### [DATA PROVIDED]
************

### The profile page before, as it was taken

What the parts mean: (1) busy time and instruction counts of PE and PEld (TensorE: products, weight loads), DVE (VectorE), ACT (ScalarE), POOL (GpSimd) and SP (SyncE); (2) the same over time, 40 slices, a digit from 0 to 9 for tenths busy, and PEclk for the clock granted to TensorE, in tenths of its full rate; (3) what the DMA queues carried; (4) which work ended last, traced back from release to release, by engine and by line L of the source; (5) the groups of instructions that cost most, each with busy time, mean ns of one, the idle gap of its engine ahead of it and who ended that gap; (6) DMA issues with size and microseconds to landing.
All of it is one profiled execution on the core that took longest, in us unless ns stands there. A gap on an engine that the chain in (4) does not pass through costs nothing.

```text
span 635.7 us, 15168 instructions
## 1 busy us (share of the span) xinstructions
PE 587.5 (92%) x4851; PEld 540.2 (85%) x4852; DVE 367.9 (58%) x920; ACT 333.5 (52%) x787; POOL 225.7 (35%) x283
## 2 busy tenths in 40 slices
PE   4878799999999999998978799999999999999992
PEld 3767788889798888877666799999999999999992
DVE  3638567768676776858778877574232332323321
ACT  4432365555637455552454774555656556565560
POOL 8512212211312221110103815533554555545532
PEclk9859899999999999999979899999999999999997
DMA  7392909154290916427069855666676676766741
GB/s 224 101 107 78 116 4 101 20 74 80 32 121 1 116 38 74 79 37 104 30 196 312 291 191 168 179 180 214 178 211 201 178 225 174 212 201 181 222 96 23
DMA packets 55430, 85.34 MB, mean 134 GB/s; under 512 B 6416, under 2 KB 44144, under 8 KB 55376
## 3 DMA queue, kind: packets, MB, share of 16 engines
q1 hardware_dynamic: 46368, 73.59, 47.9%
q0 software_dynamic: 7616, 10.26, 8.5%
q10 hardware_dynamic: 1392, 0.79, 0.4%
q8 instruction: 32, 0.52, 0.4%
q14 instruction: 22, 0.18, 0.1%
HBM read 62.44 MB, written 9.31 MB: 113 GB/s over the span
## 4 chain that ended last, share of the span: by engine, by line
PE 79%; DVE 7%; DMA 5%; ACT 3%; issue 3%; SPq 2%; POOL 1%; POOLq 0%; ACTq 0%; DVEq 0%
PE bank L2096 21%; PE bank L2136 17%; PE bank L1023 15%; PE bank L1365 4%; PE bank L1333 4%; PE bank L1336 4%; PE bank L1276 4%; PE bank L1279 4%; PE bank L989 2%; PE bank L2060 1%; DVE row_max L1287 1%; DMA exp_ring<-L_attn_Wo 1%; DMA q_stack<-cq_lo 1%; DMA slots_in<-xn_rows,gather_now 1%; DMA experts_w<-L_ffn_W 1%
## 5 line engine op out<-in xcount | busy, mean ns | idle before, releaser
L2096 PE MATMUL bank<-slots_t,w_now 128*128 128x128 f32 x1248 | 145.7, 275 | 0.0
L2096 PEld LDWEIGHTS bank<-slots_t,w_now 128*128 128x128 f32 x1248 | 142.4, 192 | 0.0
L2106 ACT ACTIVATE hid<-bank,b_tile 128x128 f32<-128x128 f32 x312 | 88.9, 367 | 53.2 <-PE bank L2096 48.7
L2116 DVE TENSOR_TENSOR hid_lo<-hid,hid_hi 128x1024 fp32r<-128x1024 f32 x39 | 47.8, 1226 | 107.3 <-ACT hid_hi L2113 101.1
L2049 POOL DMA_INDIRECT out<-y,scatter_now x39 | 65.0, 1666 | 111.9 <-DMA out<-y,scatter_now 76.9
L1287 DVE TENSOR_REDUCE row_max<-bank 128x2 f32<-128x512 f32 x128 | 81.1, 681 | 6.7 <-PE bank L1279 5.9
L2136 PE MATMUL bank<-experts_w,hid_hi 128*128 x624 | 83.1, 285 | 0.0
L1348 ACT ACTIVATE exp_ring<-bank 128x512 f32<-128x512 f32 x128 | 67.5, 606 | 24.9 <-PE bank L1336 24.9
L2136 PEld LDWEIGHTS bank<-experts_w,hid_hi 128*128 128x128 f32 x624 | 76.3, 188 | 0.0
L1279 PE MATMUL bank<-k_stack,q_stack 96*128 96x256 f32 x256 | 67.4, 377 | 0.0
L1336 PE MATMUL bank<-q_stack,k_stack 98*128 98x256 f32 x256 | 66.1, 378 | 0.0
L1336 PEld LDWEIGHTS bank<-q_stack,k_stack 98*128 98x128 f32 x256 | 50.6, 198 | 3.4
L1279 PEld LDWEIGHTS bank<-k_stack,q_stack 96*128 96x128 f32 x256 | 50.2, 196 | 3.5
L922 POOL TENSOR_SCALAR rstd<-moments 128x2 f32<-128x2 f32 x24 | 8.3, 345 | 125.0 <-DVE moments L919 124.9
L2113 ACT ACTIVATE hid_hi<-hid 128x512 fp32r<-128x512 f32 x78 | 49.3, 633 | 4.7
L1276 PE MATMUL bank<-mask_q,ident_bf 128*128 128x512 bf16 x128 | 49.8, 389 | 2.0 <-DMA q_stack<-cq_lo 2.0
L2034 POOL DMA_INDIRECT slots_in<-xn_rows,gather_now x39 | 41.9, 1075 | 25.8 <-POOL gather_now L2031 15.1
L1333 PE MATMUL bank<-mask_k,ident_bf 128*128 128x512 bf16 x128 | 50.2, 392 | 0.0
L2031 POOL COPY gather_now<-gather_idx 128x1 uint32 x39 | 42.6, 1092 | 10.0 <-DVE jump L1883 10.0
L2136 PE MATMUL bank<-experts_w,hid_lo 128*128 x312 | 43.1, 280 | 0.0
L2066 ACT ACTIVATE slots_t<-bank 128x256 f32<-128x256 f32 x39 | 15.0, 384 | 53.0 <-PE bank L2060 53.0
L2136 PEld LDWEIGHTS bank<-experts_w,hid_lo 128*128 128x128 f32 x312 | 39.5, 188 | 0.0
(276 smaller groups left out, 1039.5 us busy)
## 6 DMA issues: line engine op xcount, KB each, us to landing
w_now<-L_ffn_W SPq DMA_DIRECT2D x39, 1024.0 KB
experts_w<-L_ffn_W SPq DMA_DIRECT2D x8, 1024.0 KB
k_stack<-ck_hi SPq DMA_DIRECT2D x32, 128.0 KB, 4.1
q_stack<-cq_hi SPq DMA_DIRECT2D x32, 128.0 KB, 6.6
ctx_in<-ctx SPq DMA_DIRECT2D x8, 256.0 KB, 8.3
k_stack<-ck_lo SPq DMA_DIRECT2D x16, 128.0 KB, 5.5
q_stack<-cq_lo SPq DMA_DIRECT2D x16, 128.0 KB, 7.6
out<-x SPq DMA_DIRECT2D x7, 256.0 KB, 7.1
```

************

Scan the entries above for the string "slices" and copy each line that contains it.

### [SOLUTION TO THE EXERCISE]
What the parts mean: (1) busy time and instruction counts of PE and PEld (TensorE: products, weight loads), DVE (VectorE), ACT (ScalarE), POOL (GpSimd) and SP (SyncE); (2) the same over time, 40 slices, a digit from 0 to 9 for tenths busy, and PEclk for the clock granted to TensorE, in tenths of its full rate; (3) what the DMA queues carried; (4) which work ended last, traced back from release to release, by engine and by line L of the source; (5) the groups of instructions that cost most, each with busy time, mean ns of one, the idle gap of its engine ahead of it and who ended that gap; (6) DMA issues with size and microseconds to landing.
## 2 busy tenths in 40 slices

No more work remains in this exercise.